Identification of DBC1 as a transcriptional repressor for BRCA1

Background: DBC1/KIAA1967 (deleted in breast Cancer 1) is a putative tumour-suppressor gene cloned from a heterozygously deleted region in breast Cancer specimens. Caspase-dependent processing of DBC1 promotes Apoptosis, and depletion of endogenous DBC1 negatively regulates p53-dependent Apoptosis through its specific inhibition of SIRT1. Hereditary breast and ovarian Cancer susceptibility gene product BRCA1, by binding to the promoter region of SIRT1, is a positive regulator of SIRT1 expression.

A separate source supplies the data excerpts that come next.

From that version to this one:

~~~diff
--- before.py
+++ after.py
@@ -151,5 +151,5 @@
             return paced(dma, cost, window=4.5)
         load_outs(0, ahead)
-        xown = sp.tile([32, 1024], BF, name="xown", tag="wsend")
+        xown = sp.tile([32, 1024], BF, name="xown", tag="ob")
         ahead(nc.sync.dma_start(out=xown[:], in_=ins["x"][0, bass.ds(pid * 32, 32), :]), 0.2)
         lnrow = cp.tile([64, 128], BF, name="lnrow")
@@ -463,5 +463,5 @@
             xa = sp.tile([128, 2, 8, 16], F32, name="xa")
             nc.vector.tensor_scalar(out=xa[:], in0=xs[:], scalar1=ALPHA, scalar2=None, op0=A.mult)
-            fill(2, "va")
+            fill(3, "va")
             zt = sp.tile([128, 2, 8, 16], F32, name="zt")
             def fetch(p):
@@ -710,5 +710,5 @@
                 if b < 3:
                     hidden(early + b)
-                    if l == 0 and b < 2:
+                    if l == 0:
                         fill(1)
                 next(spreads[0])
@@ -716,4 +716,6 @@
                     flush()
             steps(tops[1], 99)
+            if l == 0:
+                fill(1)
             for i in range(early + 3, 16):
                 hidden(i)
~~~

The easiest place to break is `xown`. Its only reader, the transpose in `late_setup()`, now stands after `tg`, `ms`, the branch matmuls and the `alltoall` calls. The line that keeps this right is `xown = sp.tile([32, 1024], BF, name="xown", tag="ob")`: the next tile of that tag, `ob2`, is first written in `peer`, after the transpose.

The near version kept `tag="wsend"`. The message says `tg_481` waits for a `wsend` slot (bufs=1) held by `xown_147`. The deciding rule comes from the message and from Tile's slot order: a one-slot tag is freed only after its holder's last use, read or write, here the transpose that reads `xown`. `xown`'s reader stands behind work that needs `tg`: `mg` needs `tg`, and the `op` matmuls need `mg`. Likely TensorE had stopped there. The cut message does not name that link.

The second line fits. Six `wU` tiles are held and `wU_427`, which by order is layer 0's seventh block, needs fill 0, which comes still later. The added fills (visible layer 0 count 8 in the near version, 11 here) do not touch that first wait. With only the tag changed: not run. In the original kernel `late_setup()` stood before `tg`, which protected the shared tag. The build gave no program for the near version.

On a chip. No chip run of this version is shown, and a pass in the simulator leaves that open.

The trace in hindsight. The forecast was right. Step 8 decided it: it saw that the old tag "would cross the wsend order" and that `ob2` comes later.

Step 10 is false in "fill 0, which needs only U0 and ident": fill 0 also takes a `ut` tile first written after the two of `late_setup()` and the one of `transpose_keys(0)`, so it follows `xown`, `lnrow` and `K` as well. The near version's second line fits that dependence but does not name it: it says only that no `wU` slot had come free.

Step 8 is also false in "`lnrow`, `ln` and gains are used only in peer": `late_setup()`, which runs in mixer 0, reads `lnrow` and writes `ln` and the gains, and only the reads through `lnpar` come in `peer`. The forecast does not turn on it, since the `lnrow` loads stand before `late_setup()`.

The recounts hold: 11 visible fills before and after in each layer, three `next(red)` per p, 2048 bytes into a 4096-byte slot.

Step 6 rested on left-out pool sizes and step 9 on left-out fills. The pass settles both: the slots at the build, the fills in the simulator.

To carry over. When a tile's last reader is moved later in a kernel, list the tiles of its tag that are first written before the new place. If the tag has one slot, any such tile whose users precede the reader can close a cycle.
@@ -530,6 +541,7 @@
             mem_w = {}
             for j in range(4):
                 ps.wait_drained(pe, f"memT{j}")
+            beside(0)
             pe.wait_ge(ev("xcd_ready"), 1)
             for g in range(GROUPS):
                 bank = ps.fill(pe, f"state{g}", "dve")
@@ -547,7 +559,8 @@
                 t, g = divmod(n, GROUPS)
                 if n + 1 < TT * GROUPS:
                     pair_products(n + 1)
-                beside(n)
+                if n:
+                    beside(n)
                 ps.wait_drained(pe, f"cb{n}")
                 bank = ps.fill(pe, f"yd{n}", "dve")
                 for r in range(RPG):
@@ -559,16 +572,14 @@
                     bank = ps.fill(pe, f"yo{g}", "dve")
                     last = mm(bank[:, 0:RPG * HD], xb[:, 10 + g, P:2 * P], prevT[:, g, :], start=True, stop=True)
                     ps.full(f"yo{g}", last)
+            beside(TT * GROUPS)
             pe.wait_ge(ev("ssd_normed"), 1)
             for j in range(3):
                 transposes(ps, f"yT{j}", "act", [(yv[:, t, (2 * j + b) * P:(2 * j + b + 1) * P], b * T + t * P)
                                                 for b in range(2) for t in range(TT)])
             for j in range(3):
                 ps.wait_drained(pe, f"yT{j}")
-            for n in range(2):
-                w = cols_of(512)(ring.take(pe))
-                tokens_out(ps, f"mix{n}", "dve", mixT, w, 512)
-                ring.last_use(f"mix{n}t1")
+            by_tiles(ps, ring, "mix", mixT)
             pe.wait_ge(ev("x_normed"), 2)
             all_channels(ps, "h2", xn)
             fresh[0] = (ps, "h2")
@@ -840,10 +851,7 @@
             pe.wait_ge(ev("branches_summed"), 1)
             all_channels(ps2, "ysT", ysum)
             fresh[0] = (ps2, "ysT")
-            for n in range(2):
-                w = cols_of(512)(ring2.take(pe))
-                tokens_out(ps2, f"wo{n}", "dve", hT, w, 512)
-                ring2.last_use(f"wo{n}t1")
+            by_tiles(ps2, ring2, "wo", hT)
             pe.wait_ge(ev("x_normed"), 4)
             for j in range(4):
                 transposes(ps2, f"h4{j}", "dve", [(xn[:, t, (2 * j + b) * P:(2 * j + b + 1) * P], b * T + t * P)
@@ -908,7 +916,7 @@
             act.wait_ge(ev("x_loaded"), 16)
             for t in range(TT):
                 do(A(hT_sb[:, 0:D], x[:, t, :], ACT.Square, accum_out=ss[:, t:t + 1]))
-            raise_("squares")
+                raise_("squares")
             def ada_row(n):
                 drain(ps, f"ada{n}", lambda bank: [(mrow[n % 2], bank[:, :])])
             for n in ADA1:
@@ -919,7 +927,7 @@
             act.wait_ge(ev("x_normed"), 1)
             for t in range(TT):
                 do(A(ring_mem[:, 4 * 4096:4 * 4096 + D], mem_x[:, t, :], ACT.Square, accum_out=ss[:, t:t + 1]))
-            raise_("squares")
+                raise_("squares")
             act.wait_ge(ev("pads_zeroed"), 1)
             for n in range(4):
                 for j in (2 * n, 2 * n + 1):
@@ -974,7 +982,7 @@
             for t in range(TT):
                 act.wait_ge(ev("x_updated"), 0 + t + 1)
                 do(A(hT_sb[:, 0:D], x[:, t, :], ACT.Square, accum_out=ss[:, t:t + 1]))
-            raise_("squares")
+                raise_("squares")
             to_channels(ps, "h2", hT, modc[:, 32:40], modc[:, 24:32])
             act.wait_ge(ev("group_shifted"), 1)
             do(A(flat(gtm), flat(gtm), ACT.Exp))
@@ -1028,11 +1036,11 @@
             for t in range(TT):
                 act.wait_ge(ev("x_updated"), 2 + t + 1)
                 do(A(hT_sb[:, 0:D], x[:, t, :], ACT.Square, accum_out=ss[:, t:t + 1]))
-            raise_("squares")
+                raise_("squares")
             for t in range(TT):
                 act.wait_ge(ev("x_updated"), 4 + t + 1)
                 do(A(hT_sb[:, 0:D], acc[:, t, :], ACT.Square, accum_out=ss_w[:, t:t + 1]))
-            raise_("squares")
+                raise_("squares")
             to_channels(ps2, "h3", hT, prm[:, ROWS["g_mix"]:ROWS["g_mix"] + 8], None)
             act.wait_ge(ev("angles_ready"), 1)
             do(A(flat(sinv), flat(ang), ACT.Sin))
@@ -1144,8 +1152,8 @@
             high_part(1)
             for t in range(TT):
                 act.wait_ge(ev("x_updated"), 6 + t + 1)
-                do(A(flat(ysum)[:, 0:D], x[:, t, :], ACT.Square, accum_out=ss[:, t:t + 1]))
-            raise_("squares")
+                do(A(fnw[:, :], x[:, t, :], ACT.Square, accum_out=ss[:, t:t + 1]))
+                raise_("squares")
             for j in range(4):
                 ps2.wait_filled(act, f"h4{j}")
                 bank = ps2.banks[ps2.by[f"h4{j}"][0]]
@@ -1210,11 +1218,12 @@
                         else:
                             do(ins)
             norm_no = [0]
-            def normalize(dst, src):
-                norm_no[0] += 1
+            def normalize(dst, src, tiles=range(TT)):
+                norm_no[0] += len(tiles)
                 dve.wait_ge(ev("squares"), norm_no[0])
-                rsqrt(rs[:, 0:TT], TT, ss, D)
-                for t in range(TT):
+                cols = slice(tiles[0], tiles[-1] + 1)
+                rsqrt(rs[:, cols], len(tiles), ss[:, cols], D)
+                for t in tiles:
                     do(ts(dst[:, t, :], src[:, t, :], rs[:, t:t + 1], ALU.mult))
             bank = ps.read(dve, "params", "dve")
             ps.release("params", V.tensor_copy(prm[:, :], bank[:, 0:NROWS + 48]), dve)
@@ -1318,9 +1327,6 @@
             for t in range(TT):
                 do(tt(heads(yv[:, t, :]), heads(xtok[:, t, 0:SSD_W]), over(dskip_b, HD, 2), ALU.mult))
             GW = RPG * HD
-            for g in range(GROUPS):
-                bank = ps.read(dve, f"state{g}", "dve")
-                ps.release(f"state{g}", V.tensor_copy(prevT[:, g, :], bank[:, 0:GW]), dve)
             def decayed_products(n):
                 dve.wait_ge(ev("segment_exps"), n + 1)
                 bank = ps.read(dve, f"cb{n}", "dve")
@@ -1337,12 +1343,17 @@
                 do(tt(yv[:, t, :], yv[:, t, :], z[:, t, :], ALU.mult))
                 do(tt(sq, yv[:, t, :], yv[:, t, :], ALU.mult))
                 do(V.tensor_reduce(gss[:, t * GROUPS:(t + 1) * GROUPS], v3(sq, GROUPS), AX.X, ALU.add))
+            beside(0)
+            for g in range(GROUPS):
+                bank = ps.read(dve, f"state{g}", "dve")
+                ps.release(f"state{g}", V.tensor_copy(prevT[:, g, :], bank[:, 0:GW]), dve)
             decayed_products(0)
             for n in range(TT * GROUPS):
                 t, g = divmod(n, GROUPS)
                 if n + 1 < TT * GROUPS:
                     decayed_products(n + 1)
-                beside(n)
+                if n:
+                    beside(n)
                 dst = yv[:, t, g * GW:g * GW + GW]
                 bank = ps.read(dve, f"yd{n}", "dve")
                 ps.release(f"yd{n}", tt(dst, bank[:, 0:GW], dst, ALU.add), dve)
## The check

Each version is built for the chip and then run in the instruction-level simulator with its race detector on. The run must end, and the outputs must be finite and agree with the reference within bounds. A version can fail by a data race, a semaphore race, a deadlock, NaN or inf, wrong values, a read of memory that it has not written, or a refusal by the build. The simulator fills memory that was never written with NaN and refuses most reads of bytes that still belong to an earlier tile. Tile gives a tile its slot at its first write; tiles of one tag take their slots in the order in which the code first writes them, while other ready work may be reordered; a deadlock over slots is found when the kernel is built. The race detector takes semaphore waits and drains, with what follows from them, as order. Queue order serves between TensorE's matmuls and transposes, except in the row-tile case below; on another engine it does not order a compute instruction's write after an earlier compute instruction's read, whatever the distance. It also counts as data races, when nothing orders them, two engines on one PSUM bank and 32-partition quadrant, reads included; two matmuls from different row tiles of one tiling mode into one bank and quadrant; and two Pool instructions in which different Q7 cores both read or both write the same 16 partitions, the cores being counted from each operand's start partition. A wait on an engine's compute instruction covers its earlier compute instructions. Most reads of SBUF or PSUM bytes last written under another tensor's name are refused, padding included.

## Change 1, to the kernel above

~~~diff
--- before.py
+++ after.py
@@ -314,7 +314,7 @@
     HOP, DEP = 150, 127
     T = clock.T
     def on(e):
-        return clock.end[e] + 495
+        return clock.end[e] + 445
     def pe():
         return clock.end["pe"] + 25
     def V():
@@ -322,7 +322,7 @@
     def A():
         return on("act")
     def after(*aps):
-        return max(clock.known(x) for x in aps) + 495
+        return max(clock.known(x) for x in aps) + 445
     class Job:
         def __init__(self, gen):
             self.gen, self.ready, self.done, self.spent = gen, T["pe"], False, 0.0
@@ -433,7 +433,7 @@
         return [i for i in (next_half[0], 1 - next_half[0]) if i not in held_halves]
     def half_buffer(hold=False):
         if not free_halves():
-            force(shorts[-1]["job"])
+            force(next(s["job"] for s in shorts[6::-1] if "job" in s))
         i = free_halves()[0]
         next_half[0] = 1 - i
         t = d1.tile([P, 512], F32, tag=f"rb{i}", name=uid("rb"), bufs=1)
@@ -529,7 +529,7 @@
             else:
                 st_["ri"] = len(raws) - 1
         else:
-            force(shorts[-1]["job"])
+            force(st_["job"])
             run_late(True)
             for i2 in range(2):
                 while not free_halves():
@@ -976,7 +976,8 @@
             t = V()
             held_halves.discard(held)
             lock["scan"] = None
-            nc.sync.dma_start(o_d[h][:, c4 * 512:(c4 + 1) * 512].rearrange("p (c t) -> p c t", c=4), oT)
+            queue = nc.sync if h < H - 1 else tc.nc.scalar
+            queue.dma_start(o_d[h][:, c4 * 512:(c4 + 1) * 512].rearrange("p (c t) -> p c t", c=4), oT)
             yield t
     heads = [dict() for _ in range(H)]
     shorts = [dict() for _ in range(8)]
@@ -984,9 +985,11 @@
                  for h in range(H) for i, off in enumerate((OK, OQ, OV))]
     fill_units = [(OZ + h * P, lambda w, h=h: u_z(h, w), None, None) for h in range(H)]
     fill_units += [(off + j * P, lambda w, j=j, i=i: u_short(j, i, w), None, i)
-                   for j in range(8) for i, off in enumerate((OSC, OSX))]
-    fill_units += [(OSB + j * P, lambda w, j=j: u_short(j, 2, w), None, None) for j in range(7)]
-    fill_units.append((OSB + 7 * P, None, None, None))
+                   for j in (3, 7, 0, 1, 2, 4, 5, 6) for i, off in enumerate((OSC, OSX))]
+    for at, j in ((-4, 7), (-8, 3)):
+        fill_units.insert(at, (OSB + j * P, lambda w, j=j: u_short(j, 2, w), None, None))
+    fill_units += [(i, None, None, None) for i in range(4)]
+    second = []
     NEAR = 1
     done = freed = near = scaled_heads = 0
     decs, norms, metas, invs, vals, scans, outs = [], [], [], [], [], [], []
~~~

Methods: A physical interaction between DBC1 and BRCA1 was investigated both in vivo and in vitro. To determine the pathophysiological significance of DBC1, its role as a transcriptional factor was studied.

Results: We found a physical interaction between the amino terminus of DBC1 and the carboxyl terminus of BRCA1, also known as the BRCT domain. Endogenous DBC1 and BRCA1 form a complex in the nucleus of intact cells, which is exported to the cytoplasm during ultraviolet-induced Apoptosis. We also showed that the expression of DBC1 represses the transcriptional activation function of BRCT by a transient expression assay. The expression of DBC1 also inhibits the transactivation of the SIRT1 promoter mediated by full-length BRCA1.

Conclusion: These results revealed that DBC1 may modulate the cellular functions of BRCA1 and have important implications in the understanding of carcinogenesis in breast tissue.